[Stored data entries]
====
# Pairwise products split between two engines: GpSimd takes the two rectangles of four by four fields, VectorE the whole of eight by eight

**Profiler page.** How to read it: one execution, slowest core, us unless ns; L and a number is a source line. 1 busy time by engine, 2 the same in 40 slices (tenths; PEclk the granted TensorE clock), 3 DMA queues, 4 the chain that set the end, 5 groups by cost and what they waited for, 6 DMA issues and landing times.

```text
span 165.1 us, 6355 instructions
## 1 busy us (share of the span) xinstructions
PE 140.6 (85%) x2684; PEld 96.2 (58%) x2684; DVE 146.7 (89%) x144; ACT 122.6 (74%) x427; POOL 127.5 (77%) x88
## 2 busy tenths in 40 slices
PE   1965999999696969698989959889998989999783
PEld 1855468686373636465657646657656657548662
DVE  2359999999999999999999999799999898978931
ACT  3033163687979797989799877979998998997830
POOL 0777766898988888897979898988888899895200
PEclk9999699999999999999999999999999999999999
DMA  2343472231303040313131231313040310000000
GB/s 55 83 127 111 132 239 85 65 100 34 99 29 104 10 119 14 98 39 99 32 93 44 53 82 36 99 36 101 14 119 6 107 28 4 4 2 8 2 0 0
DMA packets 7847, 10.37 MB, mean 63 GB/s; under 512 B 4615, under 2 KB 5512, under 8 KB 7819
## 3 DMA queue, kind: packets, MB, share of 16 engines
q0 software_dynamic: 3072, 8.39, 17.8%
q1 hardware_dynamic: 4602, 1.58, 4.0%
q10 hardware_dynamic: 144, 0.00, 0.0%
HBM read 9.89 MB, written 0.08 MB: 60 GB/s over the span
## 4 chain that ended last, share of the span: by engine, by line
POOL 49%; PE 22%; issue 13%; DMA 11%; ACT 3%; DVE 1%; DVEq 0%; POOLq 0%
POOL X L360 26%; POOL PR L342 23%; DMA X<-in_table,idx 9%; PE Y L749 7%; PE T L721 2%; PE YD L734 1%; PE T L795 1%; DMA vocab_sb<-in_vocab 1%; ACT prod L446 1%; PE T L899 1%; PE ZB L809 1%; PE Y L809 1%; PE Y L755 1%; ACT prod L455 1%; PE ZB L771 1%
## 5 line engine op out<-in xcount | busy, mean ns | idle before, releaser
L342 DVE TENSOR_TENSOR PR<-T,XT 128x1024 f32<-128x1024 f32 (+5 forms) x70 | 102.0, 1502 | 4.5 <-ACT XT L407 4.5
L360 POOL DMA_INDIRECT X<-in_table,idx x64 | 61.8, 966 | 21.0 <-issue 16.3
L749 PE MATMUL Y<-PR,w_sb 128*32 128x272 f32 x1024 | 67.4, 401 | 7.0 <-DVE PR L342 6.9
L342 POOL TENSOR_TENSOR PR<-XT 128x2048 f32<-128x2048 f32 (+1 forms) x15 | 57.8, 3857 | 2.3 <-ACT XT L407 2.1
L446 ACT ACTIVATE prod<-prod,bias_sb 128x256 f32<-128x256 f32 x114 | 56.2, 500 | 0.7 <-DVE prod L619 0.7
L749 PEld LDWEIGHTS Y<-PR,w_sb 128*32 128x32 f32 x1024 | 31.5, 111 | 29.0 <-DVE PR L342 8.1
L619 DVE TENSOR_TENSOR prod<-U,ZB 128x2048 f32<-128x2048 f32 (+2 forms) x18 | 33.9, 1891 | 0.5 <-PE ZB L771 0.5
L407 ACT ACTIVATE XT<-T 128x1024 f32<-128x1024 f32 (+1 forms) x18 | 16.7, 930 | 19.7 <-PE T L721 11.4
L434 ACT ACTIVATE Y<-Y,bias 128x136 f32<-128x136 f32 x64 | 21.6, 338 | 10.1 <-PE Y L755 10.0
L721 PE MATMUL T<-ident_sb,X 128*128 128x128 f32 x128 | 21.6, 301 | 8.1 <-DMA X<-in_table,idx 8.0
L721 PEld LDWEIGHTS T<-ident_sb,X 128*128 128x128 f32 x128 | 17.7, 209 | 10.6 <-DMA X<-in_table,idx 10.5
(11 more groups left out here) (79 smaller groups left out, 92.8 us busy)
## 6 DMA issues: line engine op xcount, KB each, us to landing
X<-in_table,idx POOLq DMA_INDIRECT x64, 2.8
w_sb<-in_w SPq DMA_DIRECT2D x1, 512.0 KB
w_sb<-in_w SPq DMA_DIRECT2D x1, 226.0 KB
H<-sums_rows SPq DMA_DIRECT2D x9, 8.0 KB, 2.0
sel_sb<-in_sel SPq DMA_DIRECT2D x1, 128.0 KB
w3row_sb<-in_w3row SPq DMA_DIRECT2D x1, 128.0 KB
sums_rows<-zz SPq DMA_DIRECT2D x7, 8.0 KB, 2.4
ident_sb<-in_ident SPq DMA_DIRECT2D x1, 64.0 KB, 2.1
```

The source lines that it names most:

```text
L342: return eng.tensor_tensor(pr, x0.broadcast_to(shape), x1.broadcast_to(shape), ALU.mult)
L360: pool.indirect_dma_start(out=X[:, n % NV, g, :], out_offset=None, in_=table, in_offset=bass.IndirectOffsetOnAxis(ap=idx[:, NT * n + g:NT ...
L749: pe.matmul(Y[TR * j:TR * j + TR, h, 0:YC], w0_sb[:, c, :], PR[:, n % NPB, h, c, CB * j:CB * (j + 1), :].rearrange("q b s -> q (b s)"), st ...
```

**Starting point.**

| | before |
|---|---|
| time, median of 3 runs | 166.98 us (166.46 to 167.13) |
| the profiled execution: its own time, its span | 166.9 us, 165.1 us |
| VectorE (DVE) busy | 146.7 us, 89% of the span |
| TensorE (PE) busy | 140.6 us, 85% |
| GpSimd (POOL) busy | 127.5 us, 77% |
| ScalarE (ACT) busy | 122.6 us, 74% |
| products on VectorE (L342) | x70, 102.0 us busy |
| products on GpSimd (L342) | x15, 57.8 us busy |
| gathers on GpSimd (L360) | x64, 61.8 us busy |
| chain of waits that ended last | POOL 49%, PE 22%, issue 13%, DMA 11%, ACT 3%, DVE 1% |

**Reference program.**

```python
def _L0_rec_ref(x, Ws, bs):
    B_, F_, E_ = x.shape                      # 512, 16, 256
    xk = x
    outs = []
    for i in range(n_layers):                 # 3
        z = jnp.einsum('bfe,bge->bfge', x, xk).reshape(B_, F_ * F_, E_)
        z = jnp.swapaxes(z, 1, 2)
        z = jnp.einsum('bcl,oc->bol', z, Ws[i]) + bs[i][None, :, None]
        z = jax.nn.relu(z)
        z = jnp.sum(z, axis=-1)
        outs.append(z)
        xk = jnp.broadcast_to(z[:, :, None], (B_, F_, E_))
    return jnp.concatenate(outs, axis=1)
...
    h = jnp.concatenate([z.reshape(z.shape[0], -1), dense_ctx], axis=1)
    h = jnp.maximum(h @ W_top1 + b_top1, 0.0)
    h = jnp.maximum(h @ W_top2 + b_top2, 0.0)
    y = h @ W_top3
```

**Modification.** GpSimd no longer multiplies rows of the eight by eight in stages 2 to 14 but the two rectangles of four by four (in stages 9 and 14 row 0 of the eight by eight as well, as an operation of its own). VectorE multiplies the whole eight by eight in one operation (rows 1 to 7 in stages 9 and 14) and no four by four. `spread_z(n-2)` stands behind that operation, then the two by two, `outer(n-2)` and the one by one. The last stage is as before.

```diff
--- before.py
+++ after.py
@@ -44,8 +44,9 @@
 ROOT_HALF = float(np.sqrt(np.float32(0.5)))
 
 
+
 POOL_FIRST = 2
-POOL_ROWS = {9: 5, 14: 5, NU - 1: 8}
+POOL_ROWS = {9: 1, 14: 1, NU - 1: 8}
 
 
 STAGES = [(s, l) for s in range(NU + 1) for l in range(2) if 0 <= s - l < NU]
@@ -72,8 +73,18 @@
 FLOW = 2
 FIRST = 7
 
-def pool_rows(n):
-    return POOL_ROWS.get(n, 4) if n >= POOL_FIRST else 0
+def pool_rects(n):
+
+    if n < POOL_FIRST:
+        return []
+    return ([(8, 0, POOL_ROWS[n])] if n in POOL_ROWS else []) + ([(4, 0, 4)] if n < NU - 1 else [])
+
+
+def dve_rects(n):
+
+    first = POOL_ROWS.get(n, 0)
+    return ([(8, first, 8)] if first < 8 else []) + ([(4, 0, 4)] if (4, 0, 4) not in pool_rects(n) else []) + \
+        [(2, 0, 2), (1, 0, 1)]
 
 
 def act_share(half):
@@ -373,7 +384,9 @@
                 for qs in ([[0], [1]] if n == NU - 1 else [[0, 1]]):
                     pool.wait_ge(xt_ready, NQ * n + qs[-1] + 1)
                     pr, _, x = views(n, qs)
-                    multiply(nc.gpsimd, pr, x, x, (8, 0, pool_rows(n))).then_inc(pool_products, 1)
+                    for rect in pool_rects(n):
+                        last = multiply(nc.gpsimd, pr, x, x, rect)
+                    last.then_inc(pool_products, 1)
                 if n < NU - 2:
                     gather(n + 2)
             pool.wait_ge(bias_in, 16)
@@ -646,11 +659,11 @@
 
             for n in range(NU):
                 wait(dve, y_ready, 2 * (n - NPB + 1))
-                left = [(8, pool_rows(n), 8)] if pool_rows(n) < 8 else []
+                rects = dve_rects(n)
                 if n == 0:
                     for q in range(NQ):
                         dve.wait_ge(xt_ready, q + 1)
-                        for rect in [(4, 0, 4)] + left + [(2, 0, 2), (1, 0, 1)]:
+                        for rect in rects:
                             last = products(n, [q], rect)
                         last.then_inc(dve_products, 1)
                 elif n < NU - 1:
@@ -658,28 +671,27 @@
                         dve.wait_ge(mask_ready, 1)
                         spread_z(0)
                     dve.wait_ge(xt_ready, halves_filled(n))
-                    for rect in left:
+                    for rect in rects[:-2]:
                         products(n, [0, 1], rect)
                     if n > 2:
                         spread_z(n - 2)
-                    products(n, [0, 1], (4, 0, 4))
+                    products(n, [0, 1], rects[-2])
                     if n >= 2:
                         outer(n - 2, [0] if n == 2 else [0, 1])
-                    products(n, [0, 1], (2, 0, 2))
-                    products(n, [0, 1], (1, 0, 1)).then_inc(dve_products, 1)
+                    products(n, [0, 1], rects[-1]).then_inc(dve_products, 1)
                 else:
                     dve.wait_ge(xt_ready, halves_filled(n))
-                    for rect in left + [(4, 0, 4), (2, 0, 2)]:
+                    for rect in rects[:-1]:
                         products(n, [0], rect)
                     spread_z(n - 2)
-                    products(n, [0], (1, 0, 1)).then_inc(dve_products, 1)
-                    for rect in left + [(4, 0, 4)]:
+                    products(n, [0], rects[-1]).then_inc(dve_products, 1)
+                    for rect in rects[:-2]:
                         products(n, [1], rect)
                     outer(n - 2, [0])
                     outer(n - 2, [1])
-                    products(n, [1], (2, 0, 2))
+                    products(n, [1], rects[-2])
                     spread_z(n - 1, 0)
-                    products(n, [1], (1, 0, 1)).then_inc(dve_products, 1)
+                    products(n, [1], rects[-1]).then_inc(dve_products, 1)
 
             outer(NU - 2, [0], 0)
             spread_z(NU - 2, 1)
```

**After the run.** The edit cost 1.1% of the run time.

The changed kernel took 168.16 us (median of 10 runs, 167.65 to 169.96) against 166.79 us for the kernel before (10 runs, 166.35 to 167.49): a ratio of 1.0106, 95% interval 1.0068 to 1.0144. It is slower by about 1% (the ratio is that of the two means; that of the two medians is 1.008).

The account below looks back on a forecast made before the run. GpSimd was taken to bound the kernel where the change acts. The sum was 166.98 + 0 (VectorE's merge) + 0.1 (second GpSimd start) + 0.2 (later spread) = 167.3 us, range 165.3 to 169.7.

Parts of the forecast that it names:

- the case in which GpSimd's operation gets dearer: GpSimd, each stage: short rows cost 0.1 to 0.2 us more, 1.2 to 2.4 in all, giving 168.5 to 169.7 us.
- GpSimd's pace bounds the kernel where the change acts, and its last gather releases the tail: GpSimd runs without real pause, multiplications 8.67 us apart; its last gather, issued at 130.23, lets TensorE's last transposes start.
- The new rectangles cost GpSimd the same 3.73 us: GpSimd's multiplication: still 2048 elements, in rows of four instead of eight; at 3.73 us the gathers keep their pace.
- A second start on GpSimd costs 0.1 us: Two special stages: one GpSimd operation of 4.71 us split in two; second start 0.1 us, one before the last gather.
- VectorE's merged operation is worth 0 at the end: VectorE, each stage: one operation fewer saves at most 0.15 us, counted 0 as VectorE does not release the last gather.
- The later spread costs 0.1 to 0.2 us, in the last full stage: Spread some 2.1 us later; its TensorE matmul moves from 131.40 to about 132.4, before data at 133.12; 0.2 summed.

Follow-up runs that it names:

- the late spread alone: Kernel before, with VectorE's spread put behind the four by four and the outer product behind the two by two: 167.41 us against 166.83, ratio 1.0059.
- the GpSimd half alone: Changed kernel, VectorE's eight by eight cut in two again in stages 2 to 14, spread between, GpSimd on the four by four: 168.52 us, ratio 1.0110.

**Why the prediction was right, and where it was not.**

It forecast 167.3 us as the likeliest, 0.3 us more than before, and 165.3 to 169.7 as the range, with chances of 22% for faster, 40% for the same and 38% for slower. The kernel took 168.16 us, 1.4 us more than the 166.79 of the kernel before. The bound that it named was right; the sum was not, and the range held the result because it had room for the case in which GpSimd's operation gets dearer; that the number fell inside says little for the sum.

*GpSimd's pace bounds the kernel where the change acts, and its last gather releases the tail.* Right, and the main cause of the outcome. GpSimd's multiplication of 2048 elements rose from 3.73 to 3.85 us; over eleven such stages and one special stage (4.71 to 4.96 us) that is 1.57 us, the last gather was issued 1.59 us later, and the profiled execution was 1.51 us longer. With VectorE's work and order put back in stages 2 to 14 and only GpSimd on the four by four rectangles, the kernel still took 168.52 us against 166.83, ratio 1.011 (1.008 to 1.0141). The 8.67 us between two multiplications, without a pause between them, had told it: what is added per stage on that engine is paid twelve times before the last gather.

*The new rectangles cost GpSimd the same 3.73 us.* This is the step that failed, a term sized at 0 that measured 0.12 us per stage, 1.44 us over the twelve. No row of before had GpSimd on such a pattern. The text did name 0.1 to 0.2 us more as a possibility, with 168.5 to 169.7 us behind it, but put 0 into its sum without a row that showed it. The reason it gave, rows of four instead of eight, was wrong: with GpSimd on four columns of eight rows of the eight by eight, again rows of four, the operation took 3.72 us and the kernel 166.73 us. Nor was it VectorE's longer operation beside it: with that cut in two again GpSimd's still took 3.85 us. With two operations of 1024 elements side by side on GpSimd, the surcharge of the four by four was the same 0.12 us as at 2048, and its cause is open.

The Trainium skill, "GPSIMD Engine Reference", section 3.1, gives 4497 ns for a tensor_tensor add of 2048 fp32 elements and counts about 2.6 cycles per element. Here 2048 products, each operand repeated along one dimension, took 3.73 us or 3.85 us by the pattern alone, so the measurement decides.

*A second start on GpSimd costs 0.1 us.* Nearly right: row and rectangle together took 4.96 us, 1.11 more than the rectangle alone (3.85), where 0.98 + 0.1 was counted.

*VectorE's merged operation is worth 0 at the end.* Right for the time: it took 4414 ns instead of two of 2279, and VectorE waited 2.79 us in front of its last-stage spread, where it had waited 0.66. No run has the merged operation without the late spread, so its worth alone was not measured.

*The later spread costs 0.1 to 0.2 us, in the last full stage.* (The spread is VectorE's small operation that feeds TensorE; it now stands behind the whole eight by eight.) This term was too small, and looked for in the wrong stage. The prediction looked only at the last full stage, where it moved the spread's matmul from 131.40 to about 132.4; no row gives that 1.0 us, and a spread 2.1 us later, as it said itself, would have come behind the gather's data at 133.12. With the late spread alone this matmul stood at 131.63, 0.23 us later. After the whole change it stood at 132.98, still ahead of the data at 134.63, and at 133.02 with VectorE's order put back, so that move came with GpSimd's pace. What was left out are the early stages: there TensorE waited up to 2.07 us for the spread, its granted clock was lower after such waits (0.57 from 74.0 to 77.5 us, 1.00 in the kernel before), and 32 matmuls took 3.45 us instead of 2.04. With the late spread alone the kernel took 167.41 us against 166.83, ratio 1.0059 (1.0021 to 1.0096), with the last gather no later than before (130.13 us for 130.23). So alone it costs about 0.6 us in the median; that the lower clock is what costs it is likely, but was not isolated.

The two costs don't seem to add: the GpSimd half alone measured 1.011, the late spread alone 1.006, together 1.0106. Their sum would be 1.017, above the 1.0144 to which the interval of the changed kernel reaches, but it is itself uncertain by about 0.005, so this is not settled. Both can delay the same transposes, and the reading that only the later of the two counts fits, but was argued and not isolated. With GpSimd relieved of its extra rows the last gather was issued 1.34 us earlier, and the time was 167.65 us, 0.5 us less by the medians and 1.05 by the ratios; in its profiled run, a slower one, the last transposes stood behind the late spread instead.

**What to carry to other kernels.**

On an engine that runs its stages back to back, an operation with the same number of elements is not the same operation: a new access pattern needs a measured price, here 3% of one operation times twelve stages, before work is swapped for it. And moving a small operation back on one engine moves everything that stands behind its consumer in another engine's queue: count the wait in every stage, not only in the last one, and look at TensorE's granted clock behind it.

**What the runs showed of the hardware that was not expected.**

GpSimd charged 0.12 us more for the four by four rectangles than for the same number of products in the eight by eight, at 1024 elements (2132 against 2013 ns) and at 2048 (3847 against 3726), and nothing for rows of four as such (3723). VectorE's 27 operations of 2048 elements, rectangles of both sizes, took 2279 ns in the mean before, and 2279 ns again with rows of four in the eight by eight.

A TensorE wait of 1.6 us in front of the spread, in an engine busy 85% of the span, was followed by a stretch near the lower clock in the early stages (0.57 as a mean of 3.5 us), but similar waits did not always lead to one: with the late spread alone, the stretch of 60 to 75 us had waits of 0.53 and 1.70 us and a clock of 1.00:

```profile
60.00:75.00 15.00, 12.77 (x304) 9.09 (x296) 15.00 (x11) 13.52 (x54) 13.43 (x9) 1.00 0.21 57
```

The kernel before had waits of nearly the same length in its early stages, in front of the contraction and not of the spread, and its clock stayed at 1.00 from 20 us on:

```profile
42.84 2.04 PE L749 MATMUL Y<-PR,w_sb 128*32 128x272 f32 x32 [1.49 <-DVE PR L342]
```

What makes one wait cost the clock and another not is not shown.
====
◆ TASK DESCRIPTION
Only the lines containing the string "slices" are needed; pull them out of the records.

◆ YOUR SOLUTION
**Profiler page.** How to read it: one execution, slowest core, us unless ns; L and a number is a source line. 1 busy time by engine, 2 the same in 40 slices (tenths; PEclk the granted TensorE clock), 3 DMA queues, 4 the chain that set the end, 5 groups by cost and what they waited for, 6 DMA issues and landing times.
## 2 busy tenths in 40 slices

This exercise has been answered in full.